Freeze Response is the Survival Response Nobody Talks About


“The body responds long before the mind catches up.”
Dr. Bessel van der Kolk

Most people are familiar with “fight or flight.” But fewer understand the freeze response, despite how deeply it shapes the lives of trauma survivors.

As a grief guide, somatic wellness specialist, and trauma-informed doula, I’ve seen how freeze is often dismissed, pathologized, or labeled as laziness. In truth, it is a wise biological strategy, one that emerges when the nervous system detects no safe way to fight or flee.

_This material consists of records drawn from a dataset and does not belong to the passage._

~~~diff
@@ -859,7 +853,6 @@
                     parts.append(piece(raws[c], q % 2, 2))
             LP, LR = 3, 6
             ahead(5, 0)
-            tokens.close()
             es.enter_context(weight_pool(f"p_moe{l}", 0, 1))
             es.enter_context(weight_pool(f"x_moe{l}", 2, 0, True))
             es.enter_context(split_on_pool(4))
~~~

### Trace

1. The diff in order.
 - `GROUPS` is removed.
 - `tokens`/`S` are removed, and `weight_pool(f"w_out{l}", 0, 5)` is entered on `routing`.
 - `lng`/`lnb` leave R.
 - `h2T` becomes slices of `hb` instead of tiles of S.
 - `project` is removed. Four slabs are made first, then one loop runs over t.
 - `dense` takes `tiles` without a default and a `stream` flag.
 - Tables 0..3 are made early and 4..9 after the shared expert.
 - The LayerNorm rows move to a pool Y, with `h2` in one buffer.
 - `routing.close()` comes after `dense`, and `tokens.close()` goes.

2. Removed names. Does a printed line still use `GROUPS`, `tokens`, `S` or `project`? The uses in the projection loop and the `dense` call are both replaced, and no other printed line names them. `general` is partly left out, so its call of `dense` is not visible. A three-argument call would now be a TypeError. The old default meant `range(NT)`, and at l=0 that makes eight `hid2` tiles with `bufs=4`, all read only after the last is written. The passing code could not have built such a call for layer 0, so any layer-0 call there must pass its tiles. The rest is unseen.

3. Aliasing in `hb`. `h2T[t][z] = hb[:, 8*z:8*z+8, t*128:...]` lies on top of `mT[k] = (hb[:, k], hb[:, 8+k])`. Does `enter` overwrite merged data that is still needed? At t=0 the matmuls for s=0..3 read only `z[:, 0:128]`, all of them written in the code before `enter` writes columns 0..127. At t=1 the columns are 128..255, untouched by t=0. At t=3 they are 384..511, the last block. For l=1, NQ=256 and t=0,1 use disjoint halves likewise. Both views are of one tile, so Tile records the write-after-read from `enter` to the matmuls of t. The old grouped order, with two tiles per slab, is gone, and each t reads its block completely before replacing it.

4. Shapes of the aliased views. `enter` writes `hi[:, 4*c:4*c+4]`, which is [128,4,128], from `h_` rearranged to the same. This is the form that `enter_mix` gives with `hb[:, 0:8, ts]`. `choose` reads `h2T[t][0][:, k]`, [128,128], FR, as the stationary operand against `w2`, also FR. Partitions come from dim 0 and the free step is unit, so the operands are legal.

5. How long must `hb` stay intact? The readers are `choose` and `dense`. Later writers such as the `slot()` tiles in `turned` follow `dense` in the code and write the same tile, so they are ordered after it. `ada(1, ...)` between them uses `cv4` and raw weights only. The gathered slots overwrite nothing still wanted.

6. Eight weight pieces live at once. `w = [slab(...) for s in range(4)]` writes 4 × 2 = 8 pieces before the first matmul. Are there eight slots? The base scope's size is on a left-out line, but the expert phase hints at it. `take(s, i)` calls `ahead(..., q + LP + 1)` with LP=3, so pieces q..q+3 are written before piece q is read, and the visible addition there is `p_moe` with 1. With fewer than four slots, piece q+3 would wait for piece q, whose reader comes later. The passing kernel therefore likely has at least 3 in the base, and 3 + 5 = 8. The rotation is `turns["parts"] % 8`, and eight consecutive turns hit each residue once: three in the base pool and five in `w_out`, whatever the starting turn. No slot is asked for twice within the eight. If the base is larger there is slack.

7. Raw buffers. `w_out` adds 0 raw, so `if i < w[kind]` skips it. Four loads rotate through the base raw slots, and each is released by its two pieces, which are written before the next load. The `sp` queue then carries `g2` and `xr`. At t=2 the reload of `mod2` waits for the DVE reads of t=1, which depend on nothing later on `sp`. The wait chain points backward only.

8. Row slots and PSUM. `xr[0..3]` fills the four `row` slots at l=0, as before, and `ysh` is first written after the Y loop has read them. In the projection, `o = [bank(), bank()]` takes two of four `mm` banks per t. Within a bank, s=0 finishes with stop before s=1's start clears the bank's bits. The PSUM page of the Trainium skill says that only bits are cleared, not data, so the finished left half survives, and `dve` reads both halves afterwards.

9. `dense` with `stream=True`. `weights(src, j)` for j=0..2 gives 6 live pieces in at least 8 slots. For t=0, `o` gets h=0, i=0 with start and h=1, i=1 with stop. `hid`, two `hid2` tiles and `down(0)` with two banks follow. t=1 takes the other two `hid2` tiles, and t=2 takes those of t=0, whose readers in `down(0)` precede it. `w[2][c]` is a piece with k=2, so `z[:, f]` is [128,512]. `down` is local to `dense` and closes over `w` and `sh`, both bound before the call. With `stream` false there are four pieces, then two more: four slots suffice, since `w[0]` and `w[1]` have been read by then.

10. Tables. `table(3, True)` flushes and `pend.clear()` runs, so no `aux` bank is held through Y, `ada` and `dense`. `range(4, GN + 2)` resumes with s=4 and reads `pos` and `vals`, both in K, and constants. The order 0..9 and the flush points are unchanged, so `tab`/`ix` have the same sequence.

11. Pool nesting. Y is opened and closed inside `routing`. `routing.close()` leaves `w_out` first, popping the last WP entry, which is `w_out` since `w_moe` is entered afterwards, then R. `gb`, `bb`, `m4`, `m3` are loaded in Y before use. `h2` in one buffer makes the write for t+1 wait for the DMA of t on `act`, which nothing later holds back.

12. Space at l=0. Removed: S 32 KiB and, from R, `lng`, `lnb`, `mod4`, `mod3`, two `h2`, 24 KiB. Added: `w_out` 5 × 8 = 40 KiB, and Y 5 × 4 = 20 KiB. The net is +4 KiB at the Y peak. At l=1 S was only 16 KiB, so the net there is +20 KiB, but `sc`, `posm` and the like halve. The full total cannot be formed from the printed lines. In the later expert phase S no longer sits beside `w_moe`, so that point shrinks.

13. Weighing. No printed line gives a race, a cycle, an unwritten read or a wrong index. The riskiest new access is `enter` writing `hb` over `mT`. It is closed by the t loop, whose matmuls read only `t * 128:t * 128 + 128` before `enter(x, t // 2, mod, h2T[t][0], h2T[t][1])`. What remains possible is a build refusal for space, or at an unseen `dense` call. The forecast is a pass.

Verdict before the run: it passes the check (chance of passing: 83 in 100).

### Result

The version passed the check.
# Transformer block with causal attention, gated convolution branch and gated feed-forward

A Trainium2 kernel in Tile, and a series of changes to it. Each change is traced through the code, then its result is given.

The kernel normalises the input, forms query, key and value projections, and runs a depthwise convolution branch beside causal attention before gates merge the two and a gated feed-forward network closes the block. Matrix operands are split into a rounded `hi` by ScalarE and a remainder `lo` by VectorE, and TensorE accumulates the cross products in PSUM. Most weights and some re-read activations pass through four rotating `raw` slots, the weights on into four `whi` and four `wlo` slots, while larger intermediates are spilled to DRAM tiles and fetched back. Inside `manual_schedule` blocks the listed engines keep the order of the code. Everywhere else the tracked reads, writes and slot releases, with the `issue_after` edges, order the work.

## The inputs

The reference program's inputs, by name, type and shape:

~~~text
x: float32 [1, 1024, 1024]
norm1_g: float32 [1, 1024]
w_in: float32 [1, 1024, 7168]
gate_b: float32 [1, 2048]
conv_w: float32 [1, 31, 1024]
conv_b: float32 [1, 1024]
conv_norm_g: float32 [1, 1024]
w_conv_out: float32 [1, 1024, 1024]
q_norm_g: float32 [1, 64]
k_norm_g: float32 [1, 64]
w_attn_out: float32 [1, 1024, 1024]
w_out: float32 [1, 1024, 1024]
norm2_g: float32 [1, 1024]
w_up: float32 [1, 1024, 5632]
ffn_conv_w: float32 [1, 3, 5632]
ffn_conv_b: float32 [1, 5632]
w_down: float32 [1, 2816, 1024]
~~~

It is the body’s way of preserving energy, shielding itself, and surviving what feels impossible to survive.

If you’ve ever gone numb in grief, spaced out under stress, or felt unable to move forward while everyone else seemed fine, you’ve likely experienced freeze.

And it deserves your understanding, not your shame.

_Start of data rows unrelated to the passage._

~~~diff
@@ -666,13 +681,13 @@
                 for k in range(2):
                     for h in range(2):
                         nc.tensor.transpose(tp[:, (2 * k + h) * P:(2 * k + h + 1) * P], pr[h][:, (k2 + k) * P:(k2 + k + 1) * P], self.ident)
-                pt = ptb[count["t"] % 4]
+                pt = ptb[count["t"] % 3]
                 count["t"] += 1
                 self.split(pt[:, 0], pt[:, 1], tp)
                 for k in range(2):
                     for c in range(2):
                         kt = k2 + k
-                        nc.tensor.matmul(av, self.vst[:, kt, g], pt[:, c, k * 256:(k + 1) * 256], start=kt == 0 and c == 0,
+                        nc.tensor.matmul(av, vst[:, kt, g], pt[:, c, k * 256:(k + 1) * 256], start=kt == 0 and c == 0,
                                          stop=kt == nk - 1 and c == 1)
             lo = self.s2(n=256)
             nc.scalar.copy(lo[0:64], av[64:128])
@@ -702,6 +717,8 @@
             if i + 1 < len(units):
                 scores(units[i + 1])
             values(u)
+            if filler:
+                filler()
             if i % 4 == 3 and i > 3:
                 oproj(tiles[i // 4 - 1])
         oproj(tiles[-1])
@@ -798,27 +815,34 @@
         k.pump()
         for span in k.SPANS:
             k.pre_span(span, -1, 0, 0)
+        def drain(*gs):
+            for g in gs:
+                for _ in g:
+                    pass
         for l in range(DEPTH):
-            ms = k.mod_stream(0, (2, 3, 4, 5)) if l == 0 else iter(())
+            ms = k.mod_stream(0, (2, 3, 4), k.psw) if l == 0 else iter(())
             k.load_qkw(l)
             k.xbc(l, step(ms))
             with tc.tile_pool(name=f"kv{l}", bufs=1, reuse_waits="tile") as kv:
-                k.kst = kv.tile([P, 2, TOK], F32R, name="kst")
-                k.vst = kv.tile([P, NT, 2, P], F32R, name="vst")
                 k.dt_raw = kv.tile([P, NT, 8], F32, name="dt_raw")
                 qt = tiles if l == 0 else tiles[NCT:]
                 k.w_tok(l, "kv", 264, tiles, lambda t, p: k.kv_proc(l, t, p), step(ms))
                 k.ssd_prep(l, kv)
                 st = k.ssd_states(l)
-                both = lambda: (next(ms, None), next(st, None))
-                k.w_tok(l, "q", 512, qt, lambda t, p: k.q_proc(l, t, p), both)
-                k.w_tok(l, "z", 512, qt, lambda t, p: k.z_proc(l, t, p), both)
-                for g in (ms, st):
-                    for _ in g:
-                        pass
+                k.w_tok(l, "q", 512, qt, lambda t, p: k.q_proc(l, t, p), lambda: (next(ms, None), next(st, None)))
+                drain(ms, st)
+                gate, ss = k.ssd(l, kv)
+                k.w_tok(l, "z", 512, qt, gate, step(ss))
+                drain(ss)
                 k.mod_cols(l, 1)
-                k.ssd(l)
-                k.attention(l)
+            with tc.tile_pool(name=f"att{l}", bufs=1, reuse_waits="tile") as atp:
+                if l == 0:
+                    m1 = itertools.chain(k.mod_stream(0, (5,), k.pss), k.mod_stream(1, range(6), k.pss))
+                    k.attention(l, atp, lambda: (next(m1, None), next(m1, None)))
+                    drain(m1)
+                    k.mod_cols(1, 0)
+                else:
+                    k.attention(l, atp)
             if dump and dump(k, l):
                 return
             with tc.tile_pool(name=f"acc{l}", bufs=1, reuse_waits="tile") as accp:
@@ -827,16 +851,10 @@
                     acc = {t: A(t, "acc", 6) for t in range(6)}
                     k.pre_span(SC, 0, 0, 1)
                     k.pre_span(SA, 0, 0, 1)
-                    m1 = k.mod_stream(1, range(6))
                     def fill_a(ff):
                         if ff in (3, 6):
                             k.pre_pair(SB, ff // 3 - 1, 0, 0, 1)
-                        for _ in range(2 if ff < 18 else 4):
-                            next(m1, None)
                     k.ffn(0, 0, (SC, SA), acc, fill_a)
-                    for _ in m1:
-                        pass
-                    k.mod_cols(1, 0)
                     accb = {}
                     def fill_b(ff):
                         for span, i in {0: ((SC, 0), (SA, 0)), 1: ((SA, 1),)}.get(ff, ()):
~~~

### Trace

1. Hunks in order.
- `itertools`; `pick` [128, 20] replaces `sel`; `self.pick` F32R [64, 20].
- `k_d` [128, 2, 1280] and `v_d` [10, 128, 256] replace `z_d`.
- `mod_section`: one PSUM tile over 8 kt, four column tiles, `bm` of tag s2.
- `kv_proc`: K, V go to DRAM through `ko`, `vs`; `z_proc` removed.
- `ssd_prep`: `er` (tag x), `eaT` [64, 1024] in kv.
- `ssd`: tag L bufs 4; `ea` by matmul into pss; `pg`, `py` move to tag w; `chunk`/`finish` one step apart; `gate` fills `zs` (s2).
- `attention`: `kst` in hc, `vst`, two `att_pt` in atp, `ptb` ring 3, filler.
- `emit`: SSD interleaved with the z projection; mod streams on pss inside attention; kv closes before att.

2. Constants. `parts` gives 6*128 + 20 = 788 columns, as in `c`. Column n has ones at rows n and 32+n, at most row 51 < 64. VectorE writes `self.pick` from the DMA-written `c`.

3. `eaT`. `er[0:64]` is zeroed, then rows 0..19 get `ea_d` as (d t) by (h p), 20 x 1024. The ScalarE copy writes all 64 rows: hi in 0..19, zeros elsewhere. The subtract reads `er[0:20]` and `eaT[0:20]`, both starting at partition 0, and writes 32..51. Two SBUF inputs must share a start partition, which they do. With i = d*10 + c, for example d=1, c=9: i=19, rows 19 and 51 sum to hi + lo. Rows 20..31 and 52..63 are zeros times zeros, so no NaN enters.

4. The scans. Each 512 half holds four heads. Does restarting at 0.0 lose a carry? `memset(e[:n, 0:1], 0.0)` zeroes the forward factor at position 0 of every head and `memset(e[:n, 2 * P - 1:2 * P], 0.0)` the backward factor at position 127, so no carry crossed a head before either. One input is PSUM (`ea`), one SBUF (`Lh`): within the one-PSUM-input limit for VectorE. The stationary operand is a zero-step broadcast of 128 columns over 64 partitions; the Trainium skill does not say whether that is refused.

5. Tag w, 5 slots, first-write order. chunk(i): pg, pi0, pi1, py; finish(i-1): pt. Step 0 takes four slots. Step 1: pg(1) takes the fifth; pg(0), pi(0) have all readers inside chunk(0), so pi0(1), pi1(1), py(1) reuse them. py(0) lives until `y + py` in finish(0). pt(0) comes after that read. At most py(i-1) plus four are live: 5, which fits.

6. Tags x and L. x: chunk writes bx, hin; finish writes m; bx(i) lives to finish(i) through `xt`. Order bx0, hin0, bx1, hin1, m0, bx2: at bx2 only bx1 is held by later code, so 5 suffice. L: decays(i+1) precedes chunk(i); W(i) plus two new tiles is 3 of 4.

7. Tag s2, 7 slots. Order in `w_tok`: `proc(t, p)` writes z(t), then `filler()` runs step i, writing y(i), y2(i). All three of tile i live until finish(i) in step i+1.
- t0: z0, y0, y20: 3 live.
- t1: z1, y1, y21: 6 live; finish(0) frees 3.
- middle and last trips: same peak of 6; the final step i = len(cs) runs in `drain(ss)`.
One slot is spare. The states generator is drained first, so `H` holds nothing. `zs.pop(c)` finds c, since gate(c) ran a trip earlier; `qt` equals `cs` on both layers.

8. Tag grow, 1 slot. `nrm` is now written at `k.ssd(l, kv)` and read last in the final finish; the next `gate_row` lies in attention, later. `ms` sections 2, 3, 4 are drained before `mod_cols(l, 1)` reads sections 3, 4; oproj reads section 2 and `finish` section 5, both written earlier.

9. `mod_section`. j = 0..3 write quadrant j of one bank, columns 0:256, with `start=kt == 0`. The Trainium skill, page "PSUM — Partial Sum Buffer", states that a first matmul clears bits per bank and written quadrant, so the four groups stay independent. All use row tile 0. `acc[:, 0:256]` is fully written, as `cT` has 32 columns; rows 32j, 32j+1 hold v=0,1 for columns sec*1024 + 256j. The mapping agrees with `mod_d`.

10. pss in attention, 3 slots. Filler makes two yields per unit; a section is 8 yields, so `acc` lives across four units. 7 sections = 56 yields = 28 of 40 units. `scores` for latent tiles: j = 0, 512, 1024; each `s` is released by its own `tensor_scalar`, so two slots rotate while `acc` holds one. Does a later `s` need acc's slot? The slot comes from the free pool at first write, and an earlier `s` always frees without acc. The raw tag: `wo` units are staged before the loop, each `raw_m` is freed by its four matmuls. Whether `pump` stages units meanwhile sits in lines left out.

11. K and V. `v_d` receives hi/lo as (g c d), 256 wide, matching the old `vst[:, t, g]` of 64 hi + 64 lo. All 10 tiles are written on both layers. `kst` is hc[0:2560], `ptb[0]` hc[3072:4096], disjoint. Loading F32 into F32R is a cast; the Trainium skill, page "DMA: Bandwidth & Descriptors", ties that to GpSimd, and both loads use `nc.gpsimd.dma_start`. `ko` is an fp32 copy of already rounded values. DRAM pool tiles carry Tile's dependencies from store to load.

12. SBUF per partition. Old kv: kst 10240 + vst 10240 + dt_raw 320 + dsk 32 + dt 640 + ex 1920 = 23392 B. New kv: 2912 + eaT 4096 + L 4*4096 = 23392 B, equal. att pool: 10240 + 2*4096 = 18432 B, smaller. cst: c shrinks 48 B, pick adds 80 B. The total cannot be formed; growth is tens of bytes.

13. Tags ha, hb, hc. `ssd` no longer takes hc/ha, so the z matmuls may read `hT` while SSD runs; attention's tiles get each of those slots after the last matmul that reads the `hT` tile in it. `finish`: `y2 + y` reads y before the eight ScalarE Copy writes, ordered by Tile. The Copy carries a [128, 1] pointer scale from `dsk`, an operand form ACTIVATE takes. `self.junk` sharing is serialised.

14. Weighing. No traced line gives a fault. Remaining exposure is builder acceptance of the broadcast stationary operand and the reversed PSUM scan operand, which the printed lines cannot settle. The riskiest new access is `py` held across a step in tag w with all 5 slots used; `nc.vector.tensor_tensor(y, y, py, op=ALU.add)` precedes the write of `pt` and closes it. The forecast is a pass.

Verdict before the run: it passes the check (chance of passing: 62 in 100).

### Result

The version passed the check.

What Is the Freeze Response?

The freeze response is part of our autonomic nervous system’s built-in defense system. It’s often referred to as the dorsal vagal state, a branch of the vagus nerve that governs immobilization and energy conservation.

When you freeze, your body may:

  • Feel numb or “far away” from sensation

  • Become quiet, still, or paralyzed

  • Go blank mentally, like a fog has descended

  • Struggle to speak, move, or make decisions

  • Feel like a ghost in your own body

This state is not a failure to act. It’s a survival reflex that kicks in when the brain believes:
“It’s not safe to fight. It’s not possible to flee. The best I can do is disappear.”


How Freeze Response Is Misunderstood

Unfortunately, freeze is often misread by others—and even by ourselves.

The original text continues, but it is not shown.